2) Emerging Minority Position - National Standard:
* Some states abandoned the locality rule b/c it is no longer justified in view of:
a) the uniform standards of skill and knowledge now imposed through national licensing examinations and board certification, 
b) the ready availability of transportation and communication between rural and urban practitioners; and
c) the explosive growth in information technology occasioned by the advent of computers and the internet

3) "Respectable Minority" Issue:
* Courts recognize that medicine is an inexact, evolving science that can involve substantial disagreements among its practitioners.
* Some courts have held, therefore, that it is enough if a Dr. followed the cours of a "respectable minority" of doctors.
* Other courts have been more restrictive, requiring that the doctrine applies only when ther is more than one acceptable treatment or procedure

2. PROOF
a. Burden is on the Plaintiff to establish Negligence.

b. Only way to show is through EXPERT TESTIMONY.
* Expert must show:
1. The standard conduct in the profession; and
2. Defendant departed from it.
3. Doctor, in a MedMal, would say "No respectable minority would have failed to perform".

c. BUT, sometimes the standards may be negligent

* In Helling, a glaucoma test was not performed because it was not standard practice to perform the pressure test to those under 40.
Held: 
* it is the duty of the courts to say what is required to protect patients, and that the standards of a profession may be negligent.

d. Respectable Minority: you do not need 51% of the profession, you can have a respectable minority.

e. Informed Consent

Three elements:
(1) Failure to inform patient of material risks and alternatives
(2) Causation
(3) Injury

(1) Physician fail to inform of material risks or alternatives (breached a standard of care).

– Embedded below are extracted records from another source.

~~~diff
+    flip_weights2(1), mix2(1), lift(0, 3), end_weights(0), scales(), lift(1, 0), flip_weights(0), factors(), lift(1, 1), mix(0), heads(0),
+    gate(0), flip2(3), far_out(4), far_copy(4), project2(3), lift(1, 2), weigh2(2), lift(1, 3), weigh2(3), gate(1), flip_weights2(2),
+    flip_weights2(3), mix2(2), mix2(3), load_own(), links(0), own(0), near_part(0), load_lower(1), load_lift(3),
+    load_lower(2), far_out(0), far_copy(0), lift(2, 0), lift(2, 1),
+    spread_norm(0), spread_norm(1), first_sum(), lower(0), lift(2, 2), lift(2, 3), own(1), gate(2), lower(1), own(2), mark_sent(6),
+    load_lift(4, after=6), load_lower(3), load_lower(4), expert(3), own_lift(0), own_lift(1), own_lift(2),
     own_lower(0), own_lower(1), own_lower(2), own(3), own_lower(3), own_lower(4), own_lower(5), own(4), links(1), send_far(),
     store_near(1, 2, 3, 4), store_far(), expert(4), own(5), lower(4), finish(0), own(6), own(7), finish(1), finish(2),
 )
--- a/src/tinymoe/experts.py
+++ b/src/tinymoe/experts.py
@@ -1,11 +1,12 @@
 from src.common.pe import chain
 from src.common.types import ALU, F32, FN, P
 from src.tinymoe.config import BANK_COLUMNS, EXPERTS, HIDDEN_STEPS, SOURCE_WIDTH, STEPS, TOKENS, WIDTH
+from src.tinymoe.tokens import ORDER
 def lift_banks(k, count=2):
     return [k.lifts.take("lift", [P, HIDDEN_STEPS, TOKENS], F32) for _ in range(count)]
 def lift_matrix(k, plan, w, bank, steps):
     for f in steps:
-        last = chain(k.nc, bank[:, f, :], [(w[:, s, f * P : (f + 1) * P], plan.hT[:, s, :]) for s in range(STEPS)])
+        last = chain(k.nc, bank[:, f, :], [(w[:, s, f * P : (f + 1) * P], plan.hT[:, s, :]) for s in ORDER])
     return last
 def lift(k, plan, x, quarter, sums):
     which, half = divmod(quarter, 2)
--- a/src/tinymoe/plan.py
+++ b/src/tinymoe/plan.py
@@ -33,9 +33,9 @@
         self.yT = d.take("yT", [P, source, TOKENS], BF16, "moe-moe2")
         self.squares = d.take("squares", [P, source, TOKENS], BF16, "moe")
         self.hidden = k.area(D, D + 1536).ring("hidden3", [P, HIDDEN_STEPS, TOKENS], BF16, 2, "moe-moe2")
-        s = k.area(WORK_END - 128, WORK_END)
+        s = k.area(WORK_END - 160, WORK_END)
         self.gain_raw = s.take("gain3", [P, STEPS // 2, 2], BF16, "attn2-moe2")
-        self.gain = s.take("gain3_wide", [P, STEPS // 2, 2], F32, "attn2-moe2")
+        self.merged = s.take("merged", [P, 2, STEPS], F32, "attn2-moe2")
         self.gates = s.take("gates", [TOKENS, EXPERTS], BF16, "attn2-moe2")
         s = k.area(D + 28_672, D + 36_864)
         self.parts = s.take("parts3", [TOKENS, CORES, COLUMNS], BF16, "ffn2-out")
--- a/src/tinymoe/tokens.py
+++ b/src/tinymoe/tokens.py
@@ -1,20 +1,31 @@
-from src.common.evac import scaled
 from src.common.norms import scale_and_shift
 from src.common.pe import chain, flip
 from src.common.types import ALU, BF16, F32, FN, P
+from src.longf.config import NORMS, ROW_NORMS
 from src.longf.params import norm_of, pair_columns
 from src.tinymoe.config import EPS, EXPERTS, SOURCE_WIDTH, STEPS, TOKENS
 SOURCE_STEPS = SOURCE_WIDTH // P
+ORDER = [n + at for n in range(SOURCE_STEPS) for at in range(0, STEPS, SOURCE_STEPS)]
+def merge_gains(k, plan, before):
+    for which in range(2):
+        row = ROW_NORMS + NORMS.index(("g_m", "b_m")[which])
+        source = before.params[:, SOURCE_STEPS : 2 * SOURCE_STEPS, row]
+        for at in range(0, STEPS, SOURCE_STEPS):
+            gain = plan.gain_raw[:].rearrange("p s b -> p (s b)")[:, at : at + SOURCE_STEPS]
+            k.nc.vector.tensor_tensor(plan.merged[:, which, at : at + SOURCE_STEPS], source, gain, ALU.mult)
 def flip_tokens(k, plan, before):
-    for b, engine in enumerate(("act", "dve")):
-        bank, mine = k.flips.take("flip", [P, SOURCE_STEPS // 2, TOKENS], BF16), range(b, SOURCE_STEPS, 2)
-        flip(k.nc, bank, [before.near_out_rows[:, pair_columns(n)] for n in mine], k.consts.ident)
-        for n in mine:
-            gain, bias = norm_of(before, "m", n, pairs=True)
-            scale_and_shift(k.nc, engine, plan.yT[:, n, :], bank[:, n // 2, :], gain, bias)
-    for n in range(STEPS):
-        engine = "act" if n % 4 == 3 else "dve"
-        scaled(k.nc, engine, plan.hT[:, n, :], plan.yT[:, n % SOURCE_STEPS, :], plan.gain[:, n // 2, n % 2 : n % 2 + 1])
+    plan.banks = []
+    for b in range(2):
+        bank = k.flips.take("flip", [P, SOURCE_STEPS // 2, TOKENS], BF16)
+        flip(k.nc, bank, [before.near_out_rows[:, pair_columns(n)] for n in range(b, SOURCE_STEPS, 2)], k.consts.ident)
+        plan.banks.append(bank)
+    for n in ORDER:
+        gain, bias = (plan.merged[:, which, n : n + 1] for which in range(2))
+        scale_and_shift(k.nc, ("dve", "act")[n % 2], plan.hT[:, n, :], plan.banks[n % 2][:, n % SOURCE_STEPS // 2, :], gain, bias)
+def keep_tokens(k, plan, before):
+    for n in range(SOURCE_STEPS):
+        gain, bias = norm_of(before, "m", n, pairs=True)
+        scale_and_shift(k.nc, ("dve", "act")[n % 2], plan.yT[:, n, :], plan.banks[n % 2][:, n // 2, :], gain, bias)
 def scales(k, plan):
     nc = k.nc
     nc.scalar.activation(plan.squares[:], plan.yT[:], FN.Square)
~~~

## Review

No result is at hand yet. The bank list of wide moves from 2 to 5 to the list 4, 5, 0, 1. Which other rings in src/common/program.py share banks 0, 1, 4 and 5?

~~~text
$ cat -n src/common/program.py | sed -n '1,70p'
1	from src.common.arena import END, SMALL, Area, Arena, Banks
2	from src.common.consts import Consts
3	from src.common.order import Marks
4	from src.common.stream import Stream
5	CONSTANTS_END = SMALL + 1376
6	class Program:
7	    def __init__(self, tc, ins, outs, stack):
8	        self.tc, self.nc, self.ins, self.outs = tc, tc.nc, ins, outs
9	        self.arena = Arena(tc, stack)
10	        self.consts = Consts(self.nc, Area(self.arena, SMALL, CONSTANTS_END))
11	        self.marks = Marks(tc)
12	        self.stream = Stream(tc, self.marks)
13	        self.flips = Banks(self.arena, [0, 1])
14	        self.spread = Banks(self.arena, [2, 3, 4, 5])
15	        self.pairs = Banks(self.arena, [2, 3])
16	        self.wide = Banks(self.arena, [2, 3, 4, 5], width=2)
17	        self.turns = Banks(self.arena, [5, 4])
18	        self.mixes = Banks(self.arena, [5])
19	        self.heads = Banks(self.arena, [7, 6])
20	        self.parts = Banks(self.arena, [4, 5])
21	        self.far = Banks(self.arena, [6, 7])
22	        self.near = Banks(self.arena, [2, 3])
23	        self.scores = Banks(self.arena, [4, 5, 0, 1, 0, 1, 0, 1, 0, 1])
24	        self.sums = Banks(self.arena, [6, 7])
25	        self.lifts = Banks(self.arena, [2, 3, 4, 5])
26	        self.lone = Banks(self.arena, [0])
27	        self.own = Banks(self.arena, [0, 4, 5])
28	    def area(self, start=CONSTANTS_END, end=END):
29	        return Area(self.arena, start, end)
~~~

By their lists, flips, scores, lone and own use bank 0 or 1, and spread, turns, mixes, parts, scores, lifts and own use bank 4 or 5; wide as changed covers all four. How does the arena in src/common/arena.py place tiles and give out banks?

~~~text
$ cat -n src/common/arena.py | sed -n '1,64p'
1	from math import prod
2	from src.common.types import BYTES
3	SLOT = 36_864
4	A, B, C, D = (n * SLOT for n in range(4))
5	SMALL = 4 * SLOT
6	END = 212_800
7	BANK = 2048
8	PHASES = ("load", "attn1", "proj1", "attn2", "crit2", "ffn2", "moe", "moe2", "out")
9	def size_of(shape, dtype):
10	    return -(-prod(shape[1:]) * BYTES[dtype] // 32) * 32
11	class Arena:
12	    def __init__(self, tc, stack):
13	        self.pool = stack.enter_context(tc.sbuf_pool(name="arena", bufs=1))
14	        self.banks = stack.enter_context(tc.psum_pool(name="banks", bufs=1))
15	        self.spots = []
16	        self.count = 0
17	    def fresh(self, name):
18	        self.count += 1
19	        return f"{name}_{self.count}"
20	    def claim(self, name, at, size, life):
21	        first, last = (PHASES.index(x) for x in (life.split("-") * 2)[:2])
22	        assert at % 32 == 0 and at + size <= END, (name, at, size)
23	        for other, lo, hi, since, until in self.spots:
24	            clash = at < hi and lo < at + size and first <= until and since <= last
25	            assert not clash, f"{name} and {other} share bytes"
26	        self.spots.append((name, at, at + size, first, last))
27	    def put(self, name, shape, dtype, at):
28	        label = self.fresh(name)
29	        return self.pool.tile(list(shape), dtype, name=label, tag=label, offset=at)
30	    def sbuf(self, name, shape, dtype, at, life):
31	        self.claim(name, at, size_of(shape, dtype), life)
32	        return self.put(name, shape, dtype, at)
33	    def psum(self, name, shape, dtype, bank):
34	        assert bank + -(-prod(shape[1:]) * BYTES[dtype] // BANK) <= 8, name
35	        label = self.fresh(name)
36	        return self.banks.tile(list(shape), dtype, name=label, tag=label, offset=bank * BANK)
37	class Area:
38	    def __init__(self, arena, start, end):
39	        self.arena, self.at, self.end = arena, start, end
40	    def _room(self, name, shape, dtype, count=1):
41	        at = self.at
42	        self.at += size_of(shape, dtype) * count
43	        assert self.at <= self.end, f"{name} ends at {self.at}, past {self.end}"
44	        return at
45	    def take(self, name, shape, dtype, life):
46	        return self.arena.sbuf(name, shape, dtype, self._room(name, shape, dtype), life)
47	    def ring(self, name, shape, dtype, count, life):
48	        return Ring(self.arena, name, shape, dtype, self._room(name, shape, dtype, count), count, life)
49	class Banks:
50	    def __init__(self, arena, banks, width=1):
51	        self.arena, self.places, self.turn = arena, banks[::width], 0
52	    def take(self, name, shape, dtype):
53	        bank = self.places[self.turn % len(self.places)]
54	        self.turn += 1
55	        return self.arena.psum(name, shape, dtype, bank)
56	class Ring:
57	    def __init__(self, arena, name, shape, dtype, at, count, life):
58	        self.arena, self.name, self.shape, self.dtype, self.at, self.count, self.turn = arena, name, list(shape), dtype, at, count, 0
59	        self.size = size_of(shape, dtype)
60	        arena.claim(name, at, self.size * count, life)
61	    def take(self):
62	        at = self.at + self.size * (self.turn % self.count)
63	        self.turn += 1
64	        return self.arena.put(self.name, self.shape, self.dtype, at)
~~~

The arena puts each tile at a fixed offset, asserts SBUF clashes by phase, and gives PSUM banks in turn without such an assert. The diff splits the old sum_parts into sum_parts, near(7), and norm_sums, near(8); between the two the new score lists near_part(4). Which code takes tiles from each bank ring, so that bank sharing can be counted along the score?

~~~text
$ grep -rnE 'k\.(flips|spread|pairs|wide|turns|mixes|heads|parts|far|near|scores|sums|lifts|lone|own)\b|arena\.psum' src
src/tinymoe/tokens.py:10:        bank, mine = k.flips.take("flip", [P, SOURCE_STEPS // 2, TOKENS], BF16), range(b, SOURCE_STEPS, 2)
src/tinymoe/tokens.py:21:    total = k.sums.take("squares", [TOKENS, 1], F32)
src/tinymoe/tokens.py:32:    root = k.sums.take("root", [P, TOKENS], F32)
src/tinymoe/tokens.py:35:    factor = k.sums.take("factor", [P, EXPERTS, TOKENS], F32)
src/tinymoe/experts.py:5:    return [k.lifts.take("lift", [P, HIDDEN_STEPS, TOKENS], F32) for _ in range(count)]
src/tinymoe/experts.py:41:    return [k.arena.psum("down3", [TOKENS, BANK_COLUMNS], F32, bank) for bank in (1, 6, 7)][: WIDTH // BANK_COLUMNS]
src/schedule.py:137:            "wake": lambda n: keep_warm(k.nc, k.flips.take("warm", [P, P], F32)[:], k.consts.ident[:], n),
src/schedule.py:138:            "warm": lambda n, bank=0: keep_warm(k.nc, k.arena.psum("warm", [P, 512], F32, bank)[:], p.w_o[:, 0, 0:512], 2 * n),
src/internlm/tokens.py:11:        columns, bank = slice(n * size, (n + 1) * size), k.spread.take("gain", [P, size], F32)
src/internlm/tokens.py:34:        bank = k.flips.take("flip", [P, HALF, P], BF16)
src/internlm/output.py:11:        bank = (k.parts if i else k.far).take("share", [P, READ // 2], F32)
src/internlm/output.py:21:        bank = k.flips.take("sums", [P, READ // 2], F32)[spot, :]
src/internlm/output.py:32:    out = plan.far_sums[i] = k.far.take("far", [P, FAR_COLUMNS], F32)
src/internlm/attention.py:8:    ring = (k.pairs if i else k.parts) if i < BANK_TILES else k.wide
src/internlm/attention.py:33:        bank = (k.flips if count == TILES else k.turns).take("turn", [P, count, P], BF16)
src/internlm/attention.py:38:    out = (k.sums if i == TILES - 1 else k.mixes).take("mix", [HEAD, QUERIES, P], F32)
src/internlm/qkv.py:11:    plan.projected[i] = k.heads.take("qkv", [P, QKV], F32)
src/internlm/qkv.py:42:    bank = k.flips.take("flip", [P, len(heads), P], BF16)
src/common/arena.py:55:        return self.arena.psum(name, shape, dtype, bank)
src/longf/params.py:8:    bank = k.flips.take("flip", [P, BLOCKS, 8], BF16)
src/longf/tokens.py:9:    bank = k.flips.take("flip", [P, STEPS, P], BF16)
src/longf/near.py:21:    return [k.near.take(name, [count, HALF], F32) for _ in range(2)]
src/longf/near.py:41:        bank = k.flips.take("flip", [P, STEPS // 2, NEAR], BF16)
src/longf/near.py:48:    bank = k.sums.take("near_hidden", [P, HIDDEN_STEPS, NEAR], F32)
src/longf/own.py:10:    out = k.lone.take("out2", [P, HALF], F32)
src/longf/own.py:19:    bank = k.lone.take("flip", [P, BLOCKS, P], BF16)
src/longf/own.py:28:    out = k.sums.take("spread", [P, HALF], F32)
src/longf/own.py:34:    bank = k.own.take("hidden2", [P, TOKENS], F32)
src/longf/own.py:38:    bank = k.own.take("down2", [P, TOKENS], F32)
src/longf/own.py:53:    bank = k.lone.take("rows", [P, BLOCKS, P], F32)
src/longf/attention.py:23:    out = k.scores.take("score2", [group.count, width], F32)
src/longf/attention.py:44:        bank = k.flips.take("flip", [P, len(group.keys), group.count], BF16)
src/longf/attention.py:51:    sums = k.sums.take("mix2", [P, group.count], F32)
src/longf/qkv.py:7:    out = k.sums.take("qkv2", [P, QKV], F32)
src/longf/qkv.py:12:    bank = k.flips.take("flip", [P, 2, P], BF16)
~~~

a. A doctor must disclose to the patient all risks inherent in the proposed treatment which are sufficiently Material that a reasonable patient Would take them into account in deciding whether to undergo the treatment, provided that the patient's Well-Being would not be unduly disturbed by such disclosure.

Ex: Scott v. Bradford 
Facts:
* P had hysterectomy.  While in surgery, D removed a syst on ovary.  P later had a condition as a result.
Held:
* A doctor must inform his patients about options and risks. 

b. What would reasonable physician have done? 
* Large risk-small cost to inform; 
* risk vs. cost to inform [B< Px L]

(2) Patient would have made a different choice had adequate information been provided (causation); and

a. If an undisclosed risk was serious enough (Material) that a reasonable person in the patient's position would have withheld consent to the treatment, the doctor has breached his duty.

b. The patient must show that he would have probably declined the treatment.
* Some courts have applied a "reasonable patient" standard.
* Note: the jury does not have to accept the patient's testimony if they believe it is not credible.

(3) Undisclosed risk materialized I harm (damages)

(a) What std. do we use for determining what is Material.
(i) In most jurisdictions, the standard of care is professional standard - materiality is a matter of the information that an ordinary member of the profesion in good standing in the same or a similar lociality would provide to a patient in the circumstances.

(ii) A minority of jurisdictions has begun to apply a Patient-oriented standard - what a reasonable patient would want to know.

Ex: Scott v. Bradford  
* This case did away with the "reasonable patient" standard & decided that what counts is what the patient himself would have done.

* In order to prove negligence of informed consent P would have to get a Doctor to say "No respectable minority would have failed to perform".

(b) Defenses
1. Patient should have known or a Reasonable Person should have known the risks, etc.
2. Telling the patient would have been detrimental to the patient for possibly affecting his decision, etc.
3. In an emergency, Ps may not be in a condition to determine for himself whether treatment should be administered.

3. Proof of Negligence

a. Expert Testimony
1. Federal Rules of Evidence

Rule 702 - A person with specialized knowledge may testify as an expert witness.
Rule 703 - Facts or data that an expert witness testifies upon may be those perceived or made known to him at or before the hearing.
Rule 704 - Testimony on the ultimate issue is admissible except as to the mental  state of the parties.
Rule 705 - Expert may testify w/out prior disclosure of the underlying facts.
Rule 706 - The court may appoint an expert witness.
- Experts are entitled to reasonable compensation.
- The court has the discretion of informing the jury that an expert witness is court appointed. 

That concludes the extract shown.